Keywords: Carica papaya, Newbouldia laevis, hematological parameters, sperm quality

1.0 INTRODUCTION

Diabetes can be defined as a chronic, metabolic disease characterized by elevated levels of blood glucose (or blood sugar), which leads over time to serious damage to the heart, blood vessels, eyes, kidneys and nerves [1]. According to WHO [1] about 422 million people worldwide have diabetes, with majority of them living in low-and middle-income countries; and with 1.5 million deaths are directly attributed to it each year. Both the number of cases and the prevalence of diabetes have been steadily increasing over the past few decades [1]. Its symptoms include excessive excretion of urine (polyuria), thirst (polydipsia), constant hunger, weight loss, vision changes, and fatigue [2]. Hyperglycaemia or raised blood sugar is a common effect of uncontrolled diabetes and over time leads to serious damage to many of the body’s systems, especially the nerves and blood vessels [2].

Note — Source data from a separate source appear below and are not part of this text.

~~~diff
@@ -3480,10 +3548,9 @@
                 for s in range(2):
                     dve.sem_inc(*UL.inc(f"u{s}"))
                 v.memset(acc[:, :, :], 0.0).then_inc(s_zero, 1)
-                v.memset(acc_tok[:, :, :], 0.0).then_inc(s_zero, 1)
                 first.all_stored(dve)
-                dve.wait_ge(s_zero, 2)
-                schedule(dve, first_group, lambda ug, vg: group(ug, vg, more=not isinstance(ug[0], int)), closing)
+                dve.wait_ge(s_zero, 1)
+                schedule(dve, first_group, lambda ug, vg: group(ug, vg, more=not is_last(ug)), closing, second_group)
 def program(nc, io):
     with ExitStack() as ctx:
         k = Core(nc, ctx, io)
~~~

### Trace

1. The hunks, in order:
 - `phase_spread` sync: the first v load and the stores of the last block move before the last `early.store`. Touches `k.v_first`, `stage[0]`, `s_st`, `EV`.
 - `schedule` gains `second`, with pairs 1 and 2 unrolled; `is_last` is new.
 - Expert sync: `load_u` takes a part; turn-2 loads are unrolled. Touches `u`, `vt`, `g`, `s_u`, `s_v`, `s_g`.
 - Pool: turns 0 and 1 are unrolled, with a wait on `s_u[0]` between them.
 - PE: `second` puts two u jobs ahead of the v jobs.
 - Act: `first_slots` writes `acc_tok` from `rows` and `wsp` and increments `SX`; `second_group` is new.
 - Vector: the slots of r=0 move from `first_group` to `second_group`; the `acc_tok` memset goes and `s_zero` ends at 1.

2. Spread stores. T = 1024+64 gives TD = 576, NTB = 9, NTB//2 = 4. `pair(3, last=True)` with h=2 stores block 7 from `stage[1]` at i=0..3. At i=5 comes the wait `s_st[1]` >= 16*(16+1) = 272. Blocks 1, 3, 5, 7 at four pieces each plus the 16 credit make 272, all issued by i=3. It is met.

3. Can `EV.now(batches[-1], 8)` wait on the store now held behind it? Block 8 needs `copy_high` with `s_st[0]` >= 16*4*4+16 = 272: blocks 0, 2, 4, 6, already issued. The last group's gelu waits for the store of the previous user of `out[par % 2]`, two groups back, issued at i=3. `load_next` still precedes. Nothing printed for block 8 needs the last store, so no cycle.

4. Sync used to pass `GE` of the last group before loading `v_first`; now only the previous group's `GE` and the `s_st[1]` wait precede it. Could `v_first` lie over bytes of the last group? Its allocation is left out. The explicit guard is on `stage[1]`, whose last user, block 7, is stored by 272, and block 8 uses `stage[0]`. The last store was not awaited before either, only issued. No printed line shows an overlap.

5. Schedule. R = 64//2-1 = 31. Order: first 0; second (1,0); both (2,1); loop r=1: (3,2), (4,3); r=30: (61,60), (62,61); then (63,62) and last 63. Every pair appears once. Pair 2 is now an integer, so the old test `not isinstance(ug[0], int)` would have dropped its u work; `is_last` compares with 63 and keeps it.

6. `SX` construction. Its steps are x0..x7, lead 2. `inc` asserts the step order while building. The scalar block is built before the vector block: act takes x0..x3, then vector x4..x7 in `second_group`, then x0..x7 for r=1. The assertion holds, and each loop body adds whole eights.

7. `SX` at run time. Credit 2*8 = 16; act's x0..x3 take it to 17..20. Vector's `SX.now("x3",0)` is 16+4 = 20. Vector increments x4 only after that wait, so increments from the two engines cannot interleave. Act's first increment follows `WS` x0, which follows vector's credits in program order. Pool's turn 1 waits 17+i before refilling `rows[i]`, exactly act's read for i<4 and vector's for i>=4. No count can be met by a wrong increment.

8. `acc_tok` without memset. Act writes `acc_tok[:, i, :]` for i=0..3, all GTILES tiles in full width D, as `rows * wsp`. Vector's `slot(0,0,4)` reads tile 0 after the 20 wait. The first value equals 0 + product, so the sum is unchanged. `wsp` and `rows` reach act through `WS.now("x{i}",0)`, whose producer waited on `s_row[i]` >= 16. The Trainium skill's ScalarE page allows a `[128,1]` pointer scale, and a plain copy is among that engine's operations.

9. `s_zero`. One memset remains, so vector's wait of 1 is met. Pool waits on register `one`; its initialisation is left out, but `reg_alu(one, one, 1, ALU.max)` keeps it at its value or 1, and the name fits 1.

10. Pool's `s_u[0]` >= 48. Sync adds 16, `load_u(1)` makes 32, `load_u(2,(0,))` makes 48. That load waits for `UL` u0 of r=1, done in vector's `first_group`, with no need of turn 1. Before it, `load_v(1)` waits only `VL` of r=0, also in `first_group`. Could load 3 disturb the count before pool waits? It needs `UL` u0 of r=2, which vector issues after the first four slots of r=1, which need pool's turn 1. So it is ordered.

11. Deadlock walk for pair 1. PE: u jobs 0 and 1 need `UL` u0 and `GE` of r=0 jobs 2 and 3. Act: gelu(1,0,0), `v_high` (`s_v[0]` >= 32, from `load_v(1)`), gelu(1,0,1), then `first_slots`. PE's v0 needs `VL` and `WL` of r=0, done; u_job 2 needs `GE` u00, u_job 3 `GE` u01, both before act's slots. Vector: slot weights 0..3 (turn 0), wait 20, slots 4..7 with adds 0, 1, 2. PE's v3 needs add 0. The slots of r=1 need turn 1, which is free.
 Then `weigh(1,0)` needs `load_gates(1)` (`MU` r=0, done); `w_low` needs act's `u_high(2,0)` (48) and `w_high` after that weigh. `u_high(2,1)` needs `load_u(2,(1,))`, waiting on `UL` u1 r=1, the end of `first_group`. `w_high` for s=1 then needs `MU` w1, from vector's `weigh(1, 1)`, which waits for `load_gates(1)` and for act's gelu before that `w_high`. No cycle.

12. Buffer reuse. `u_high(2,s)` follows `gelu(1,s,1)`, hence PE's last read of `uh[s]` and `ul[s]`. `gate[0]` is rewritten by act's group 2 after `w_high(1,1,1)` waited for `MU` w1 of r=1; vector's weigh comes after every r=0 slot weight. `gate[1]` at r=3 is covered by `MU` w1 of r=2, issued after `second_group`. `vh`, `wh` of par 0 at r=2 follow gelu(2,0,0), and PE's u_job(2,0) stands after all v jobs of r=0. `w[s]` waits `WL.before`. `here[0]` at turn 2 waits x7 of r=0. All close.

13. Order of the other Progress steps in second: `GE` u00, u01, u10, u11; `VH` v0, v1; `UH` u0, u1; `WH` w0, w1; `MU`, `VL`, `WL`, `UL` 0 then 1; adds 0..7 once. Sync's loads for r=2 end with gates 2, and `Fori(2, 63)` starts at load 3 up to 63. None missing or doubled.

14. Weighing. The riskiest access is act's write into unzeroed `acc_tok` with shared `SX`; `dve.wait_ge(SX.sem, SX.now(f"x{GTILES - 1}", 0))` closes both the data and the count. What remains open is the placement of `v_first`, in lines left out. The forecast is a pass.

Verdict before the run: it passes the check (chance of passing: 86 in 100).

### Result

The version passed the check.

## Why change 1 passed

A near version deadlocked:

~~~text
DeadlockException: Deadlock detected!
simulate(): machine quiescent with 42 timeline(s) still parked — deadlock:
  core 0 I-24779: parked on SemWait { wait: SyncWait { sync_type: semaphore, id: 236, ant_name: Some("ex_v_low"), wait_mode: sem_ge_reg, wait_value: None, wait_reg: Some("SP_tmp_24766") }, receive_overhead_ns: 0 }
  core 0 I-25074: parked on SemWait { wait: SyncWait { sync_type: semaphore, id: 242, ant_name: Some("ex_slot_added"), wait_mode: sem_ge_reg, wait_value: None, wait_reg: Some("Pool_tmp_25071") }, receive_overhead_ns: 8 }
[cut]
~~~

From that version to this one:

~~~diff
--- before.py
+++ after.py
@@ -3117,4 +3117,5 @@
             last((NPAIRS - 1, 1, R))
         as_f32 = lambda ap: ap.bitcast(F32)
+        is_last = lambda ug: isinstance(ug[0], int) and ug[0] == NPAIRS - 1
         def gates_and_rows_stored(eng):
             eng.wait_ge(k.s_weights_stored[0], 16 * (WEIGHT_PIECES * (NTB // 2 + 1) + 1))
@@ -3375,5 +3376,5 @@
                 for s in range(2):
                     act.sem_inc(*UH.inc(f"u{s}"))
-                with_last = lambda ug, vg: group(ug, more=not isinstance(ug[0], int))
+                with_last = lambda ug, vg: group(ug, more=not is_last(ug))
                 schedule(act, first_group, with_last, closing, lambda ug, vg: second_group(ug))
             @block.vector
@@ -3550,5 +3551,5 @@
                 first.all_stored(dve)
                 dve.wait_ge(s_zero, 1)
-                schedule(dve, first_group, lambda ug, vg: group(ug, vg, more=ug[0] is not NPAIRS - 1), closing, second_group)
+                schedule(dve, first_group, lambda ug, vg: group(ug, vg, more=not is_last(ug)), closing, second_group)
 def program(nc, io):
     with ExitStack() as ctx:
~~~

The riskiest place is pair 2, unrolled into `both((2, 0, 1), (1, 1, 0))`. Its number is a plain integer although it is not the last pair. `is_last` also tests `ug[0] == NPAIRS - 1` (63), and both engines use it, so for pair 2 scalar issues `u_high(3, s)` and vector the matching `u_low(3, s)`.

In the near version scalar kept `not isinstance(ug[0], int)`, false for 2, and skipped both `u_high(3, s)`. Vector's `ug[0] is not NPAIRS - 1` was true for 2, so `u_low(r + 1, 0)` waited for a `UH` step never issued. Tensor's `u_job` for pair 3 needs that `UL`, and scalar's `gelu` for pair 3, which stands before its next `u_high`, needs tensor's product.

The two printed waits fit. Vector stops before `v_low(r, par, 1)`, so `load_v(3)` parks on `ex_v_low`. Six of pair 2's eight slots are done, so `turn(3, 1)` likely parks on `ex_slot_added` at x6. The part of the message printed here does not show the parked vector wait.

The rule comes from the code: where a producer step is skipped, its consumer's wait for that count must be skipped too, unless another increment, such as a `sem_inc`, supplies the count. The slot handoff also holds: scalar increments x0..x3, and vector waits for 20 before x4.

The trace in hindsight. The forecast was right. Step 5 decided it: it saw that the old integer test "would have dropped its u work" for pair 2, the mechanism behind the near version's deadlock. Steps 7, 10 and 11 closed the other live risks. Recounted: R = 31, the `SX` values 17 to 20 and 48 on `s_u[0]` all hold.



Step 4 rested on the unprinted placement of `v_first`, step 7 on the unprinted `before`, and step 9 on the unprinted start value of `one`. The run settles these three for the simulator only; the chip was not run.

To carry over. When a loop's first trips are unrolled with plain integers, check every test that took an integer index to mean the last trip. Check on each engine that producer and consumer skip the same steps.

Uncontrolled diabetes mellitus (DM) is associated with multiple disorders including metabolic, cellular, and blood disturbances leading to vascular complications [3]. The underlying biochemical and hematological changes in type 2 diabetes mellitus (T2DM) patients may lead to the development of long-term complications and poor quality of life or death [4]. Hematological changes in diabetes may be caused by several factors including increased production of reactive oxygen species (ROS) and the formation of advanced glycation end products (AGEs) as a result of the long-term hyperglycemia. Increased production of ROS resulting in oxidative stress, which is implicated in tissue damage and hematological changes such as (red blood cell) RBC dysfunction, platelets (PLT) hyperactivity, and endothelial dysfunction [5,6]. These hematological changes may lead to complications such as anemia, and a state of hypercoagulability, and contribute to cardiovascular disease (CVD) in diabetic patients [7]. Karaman et al, [8] disclosed that type 2 diabetes (T2DM) is a part of the metabolic syndrome that comprises dyslipidemia, obesity, hypertension, and changes in hematological parameters. While Antwi-Baffour et al, [9] opined that hematological changes encountered in T2DM patients include changes in the function, structure, and metabolism of red blood cells (RBCs), white blood cells (WBCs), platelet (PLT) and the coagulation systems. Waggiallah and Alzohairy, [10] stated that these changes may manifest as immunological and coagulation problems, and anemia characterized by a decrease in the RBC count, hemoglobin (Hgb) and hematocrit (Hct) level as compared to non-diabetic individuals. Anemia which is a common hematological change in patients with T2DM is often unrecognized, and the estimates of its prevalence vary widely [11.12, 13].